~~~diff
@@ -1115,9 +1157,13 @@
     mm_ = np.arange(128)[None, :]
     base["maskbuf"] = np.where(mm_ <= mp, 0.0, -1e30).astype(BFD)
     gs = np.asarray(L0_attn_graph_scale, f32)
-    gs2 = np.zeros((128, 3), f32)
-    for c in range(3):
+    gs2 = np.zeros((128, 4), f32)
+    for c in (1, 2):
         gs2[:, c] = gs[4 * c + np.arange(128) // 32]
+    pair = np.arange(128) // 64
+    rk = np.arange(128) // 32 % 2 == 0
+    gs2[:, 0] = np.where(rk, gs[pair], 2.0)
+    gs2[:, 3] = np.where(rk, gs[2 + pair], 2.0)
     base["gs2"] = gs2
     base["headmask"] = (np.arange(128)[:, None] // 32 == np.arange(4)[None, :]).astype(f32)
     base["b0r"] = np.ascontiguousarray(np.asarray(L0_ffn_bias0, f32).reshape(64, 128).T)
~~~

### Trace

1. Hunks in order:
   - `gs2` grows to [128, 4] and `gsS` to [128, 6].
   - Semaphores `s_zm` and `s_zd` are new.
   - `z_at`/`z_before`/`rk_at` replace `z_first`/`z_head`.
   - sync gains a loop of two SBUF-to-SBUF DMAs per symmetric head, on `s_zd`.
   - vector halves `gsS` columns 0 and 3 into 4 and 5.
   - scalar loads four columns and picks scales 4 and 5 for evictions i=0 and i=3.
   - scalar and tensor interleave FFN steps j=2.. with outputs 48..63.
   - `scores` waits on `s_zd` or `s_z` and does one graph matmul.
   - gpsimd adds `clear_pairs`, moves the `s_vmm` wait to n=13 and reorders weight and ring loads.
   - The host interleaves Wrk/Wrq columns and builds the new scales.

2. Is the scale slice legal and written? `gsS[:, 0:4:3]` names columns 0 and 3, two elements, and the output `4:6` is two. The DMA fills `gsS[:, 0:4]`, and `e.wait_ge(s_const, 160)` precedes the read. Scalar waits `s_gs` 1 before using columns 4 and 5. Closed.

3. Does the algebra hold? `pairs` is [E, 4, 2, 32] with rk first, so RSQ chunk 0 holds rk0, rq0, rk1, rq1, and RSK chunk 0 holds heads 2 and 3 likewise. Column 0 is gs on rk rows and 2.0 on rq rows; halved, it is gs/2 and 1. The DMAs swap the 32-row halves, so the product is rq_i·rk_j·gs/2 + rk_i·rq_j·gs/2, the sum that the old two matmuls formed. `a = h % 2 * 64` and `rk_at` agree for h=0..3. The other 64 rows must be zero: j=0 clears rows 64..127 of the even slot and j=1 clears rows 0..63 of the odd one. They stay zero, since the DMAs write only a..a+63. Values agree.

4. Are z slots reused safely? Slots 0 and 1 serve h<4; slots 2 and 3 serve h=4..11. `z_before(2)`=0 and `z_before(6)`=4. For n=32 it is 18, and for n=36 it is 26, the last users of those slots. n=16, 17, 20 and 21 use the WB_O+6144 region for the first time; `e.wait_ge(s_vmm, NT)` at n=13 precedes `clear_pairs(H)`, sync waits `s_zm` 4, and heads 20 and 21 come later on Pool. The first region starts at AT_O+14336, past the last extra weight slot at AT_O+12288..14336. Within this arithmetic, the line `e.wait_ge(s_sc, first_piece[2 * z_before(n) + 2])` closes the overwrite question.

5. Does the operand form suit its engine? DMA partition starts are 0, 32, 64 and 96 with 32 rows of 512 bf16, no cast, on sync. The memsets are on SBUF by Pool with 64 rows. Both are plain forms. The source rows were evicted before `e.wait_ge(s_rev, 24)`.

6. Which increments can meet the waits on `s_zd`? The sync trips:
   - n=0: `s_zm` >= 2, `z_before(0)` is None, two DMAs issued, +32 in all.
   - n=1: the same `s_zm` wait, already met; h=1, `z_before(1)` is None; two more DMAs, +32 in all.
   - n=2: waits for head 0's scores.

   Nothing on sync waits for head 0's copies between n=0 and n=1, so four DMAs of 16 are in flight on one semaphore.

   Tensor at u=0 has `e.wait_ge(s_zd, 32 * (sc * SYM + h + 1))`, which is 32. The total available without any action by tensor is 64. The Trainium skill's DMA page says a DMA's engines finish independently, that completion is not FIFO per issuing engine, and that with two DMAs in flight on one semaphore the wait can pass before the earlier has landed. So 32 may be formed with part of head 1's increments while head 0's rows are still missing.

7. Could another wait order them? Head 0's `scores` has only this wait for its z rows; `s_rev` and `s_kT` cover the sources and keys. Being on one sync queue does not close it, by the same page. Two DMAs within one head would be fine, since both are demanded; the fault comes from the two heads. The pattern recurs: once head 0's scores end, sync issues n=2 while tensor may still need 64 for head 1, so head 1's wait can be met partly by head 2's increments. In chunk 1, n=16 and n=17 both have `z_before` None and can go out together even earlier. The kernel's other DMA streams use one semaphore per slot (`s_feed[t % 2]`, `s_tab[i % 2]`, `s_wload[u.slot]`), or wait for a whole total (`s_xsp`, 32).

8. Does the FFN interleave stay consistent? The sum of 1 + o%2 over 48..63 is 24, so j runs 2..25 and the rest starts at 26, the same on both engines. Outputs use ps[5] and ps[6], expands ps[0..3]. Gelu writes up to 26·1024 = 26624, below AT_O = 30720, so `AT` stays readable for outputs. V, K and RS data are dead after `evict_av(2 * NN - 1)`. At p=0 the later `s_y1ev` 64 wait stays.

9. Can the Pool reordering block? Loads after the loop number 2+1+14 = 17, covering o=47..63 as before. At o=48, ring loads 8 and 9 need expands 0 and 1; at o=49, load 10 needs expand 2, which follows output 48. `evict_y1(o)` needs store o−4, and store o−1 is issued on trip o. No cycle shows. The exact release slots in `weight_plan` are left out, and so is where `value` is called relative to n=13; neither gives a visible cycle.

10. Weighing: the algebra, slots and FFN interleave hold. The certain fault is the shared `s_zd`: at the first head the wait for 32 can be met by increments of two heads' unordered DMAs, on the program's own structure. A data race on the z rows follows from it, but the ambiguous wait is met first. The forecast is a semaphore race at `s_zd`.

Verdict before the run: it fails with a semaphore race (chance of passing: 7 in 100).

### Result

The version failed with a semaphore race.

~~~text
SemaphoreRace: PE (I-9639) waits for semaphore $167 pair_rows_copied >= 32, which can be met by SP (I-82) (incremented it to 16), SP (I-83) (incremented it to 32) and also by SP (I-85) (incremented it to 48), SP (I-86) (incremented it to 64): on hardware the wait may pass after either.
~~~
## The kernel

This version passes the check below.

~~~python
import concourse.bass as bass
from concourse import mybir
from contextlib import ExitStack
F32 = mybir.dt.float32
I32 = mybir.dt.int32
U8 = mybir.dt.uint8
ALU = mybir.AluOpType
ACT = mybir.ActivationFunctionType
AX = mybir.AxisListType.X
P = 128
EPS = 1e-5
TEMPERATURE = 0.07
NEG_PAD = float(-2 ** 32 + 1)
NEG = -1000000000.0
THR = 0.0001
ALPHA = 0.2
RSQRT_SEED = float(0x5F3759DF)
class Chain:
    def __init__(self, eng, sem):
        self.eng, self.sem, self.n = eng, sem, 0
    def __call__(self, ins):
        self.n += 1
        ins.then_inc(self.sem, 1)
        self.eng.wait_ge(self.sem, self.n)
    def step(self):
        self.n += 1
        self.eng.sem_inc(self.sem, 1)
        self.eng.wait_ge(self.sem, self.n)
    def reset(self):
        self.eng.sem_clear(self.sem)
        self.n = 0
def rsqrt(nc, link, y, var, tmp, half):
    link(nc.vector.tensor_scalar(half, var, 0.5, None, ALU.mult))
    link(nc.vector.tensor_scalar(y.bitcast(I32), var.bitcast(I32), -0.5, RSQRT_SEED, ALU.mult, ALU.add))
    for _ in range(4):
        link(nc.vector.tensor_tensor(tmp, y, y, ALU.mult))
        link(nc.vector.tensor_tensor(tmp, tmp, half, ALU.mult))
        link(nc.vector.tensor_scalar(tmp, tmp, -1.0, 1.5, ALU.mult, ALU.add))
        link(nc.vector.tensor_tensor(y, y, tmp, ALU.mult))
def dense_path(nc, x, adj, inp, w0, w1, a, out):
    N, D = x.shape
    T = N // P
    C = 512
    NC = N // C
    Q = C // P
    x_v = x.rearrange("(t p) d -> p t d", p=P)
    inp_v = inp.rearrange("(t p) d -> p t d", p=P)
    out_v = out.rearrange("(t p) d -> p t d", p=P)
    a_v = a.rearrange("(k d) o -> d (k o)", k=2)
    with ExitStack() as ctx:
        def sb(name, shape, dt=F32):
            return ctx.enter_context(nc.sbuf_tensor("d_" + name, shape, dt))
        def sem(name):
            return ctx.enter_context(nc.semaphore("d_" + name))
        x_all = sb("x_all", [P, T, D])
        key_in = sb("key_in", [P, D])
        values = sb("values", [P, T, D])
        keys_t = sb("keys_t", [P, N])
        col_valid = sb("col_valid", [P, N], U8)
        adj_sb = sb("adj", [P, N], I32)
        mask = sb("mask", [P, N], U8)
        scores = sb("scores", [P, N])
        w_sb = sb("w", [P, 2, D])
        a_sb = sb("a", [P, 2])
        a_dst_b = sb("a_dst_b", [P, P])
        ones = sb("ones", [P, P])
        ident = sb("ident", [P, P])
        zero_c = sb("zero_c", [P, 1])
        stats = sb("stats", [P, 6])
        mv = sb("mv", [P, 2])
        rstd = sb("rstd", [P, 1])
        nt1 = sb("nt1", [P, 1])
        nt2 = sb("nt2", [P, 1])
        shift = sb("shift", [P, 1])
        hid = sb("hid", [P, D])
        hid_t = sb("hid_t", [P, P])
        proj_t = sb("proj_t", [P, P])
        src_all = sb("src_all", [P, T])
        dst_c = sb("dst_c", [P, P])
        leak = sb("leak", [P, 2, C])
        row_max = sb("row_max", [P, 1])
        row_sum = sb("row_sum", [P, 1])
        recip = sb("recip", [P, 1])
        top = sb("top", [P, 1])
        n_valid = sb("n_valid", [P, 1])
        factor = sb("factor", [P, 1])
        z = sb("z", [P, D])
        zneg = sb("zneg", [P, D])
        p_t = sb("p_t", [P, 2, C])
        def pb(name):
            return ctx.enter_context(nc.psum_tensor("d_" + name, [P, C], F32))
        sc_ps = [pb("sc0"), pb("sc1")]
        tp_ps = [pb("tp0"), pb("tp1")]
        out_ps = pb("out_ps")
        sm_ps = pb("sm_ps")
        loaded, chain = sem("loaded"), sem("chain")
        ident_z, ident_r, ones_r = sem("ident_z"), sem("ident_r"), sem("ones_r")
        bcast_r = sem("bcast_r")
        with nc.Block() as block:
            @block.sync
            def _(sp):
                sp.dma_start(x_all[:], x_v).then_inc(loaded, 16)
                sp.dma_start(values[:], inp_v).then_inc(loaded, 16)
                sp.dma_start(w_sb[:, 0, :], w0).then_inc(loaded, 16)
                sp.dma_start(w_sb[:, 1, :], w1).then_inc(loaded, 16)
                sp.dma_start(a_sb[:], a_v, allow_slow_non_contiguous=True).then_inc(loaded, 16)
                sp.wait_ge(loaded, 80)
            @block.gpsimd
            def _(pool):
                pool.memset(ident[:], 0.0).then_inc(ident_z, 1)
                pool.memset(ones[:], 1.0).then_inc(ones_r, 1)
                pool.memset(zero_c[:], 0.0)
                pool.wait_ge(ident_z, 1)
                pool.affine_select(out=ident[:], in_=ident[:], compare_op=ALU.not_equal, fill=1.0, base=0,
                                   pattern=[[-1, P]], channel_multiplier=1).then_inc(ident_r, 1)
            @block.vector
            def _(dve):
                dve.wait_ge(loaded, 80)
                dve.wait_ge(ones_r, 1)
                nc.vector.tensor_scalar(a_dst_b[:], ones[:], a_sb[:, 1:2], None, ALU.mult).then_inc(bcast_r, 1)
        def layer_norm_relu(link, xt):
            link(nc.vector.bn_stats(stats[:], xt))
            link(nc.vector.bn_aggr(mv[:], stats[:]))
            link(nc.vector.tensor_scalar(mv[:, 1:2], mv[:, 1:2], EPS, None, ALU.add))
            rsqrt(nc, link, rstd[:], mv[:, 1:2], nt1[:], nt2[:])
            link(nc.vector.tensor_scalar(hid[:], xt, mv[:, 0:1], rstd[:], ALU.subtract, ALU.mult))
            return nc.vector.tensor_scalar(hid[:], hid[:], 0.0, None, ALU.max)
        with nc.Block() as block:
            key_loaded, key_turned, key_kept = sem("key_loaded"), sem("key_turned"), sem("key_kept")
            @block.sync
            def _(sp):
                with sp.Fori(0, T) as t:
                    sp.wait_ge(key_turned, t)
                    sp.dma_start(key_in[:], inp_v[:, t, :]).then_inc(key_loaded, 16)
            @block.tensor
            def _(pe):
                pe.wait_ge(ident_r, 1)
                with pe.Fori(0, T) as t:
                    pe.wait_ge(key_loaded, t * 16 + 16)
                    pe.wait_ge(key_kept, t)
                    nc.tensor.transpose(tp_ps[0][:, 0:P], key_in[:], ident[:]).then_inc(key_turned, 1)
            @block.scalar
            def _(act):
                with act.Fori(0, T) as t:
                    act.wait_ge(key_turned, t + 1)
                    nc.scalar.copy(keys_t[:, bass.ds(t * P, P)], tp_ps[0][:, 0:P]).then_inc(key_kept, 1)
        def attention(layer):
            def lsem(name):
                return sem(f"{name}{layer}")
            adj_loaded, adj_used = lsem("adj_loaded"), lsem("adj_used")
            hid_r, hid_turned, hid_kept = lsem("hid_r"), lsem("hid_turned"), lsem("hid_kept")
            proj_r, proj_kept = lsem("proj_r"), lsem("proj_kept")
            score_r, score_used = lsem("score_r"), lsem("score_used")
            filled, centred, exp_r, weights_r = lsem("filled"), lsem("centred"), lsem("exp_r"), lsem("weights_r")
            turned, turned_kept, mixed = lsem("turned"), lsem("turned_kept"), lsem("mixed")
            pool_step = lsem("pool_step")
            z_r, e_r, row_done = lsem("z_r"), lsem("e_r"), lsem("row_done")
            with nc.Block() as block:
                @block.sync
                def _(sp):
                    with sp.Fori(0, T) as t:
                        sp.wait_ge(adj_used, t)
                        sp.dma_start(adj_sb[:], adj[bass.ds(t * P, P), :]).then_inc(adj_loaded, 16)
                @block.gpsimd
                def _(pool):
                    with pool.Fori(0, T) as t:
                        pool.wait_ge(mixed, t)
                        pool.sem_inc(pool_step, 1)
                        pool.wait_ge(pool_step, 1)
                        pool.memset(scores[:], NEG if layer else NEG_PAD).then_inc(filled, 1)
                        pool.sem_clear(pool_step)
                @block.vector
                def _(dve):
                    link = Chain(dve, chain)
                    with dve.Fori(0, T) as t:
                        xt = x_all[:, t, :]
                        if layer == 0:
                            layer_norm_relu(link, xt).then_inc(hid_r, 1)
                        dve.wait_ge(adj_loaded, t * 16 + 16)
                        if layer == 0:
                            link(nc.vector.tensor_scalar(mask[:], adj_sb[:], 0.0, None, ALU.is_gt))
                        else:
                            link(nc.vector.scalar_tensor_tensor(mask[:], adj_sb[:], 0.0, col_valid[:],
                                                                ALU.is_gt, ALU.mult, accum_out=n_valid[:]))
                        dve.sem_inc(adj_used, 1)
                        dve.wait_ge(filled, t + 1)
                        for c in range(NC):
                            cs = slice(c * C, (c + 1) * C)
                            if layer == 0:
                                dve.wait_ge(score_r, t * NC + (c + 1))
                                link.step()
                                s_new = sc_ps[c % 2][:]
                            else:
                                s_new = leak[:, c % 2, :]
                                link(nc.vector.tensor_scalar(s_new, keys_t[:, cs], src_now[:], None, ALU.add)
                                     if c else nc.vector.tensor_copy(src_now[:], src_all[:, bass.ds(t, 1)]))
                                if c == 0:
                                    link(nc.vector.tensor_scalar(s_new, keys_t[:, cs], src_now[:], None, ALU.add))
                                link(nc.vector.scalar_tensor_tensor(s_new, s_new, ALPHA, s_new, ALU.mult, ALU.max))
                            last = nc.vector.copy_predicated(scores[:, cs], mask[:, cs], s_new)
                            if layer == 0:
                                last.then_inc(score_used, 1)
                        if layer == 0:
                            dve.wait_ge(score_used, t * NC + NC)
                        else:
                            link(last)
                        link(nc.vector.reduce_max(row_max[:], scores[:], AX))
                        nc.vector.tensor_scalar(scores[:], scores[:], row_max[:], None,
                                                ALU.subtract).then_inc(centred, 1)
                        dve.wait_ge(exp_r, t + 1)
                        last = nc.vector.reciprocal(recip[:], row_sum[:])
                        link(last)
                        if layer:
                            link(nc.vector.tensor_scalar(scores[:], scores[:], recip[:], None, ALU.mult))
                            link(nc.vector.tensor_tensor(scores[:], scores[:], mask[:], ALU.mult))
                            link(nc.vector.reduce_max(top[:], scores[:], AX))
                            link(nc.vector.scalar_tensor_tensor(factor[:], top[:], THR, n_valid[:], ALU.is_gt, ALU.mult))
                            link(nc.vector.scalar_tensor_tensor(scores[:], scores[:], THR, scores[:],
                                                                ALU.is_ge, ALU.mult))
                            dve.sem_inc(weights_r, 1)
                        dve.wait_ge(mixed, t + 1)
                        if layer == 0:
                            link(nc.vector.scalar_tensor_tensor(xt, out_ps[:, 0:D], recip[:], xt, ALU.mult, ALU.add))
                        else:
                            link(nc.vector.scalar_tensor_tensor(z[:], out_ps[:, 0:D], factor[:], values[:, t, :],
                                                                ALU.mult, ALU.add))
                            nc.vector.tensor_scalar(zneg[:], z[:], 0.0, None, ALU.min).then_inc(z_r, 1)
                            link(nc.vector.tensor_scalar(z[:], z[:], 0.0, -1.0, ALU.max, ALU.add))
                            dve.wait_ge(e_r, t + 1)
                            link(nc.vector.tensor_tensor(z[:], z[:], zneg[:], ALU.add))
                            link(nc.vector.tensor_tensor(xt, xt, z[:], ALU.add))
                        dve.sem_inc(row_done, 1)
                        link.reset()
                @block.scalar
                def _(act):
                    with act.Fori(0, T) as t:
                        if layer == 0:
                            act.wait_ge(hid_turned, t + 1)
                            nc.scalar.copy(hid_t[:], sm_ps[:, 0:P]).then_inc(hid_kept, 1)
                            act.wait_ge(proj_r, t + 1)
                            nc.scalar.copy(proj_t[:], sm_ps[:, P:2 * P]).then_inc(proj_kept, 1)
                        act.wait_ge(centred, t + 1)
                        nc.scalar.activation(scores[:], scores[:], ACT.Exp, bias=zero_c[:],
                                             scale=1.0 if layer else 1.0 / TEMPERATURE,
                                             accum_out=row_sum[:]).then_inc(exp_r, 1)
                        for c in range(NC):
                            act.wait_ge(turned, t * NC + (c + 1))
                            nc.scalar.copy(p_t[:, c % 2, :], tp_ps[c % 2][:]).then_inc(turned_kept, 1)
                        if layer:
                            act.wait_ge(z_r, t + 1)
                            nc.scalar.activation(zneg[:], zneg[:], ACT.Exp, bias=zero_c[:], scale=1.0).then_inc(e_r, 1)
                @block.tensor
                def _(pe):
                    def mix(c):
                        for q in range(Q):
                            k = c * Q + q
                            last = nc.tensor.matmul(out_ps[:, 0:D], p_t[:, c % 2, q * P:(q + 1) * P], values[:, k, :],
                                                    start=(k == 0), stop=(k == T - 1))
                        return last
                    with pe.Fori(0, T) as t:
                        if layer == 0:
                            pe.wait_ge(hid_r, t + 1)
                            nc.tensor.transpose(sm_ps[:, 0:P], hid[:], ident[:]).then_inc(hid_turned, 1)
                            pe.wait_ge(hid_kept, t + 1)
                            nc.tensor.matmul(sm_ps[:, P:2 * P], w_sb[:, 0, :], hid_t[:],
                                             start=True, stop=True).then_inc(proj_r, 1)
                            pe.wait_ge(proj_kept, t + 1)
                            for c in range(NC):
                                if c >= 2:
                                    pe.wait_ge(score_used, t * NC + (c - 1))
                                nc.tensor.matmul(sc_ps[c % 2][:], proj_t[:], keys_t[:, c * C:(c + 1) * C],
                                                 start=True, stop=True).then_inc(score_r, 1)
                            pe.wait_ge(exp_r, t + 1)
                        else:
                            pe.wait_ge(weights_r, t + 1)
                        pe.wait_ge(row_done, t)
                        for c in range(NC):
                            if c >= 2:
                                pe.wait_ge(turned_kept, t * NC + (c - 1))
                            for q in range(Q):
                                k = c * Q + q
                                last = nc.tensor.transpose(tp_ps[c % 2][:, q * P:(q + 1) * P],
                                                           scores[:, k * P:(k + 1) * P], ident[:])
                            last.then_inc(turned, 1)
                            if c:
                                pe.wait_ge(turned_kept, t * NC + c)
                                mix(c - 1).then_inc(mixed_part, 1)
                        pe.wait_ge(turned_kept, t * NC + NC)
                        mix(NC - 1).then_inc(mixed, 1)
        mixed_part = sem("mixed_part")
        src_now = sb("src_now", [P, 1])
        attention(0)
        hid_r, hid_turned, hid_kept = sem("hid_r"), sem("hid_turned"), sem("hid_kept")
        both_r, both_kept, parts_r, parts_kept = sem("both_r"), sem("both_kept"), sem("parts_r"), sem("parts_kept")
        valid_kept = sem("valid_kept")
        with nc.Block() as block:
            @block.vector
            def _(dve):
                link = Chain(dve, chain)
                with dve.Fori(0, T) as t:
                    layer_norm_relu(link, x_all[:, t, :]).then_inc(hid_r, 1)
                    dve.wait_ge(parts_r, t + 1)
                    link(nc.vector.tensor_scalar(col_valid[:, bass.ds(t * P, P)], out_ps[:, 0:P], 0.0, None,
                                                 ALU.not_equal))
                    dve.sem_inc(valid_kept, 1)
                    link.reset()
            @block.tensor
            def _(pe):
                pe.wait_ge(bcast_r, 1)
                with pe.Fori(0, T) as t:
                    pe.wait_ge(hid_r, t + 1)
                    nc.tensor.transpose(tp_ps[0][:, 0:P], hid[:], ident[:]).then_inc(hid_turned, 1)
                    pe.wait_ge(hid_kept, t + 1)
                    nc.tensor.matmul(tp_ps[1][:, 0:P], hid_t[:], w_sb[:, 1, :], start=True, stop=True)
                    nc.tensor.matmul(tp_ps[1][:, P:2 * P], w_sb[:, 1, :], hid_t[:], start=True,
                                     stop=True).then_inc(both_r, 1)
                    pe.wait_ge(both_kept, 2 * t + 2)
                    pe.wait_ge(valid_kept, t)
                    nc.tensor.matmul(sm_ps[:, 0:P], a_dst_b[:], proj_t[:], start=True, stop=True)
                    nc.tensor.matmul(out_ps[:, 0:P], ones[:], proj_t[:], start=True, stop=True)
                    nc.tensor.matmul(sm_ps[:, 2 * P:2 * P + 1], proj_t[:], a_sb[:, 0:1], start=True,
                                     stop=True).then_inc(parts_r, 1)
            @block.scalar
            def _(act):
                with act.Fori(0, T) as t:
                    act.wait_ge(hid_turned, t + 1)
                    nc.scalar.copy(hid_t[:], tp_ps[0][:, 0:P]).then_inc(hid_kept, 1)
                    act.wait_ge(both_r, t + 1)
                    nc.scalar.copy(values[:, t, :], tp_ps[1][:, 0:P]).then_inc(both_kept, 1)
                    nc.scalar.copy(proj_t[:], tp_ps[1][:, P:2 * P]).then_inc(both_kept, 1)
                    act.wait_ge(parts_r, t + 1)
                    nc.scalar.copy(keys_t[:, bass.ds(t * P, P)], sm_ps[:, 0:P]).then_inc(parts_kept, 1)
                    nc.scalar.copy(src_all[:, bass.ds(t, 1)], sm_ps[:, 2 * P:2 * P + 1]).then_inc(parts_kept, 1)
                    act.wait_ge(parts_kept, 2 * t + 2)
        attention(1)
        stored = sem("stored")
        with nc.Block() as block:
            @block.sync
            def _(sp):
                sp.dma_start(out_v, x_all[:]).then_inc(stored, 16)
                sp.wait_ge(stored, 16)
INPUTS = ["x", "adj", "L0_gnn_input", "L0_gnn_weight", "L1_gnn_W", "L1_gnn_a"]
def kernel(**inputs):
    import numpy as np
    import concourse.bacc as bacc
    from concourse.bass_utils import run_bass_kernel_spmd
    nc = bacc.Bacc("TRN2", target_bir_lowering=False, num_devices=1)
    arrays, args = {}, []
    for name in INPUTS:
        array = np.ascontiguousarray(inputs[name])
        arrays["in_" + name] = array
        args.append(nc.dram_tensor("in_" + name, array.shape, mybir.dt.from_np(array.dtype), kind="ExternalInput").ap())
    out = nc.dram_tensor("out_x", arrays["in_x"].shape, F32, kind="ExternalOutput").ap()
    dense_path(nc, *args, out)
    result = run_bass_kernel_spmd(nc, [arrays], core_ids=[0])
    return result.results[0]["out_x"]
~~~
--------------------------------------------------
## [Directions]
All lines in the data above from the one with "4. Are z slots" through the one with "- n=1: the same" must be repeated exactly, and no others.

## [Answer section]
4. Are z slots reused safely? Slots 0 and 1 serve h<4; slots 2 and 3 serve h=4..11. `z_before(2)`=0 and `z_before(6)`=4. For n=32 it is 18, and for n=36 it is 26, the last users of those slots. n=16, 17, 20 and 21 use the WB_O+6144 region for the first time; `e.wait_ge(s_vmm, NT)` at n=13 precedes `clear_pairs(H)`, sync waits `s_zm` 4, and heads 20 and 21 come later on Pool. The first region starts at AT_O+14336, past the last extra weight slot at AT_O+12288..14336. Within this arithmetic, the line `e.wait_ge(s_sc, first_piece[2 * z_before(n) + 2])` closes the overwrite question.

5. Does the operand form suit its engine? DMA partition starts are 0, 32, 64 and 96 with 32 rows of 512 bf16, no cast, on sync. The memsets are on SBUF by Pool with 64 rows. Both are plain forms. The source rows were evicted before `e.wait_ge(s_rev, 24)`.

6. Which increments can meet the waits on `s_zd`? The sync trips:
   - n=0: `s_zm` >= 2, `z_before(0)` is None, two DMAs issued, +32 in all.
   - n=1: the same `s_zm` wait, already met; h=1, `z_before(1)` is None; two more DMAs, +32 in all.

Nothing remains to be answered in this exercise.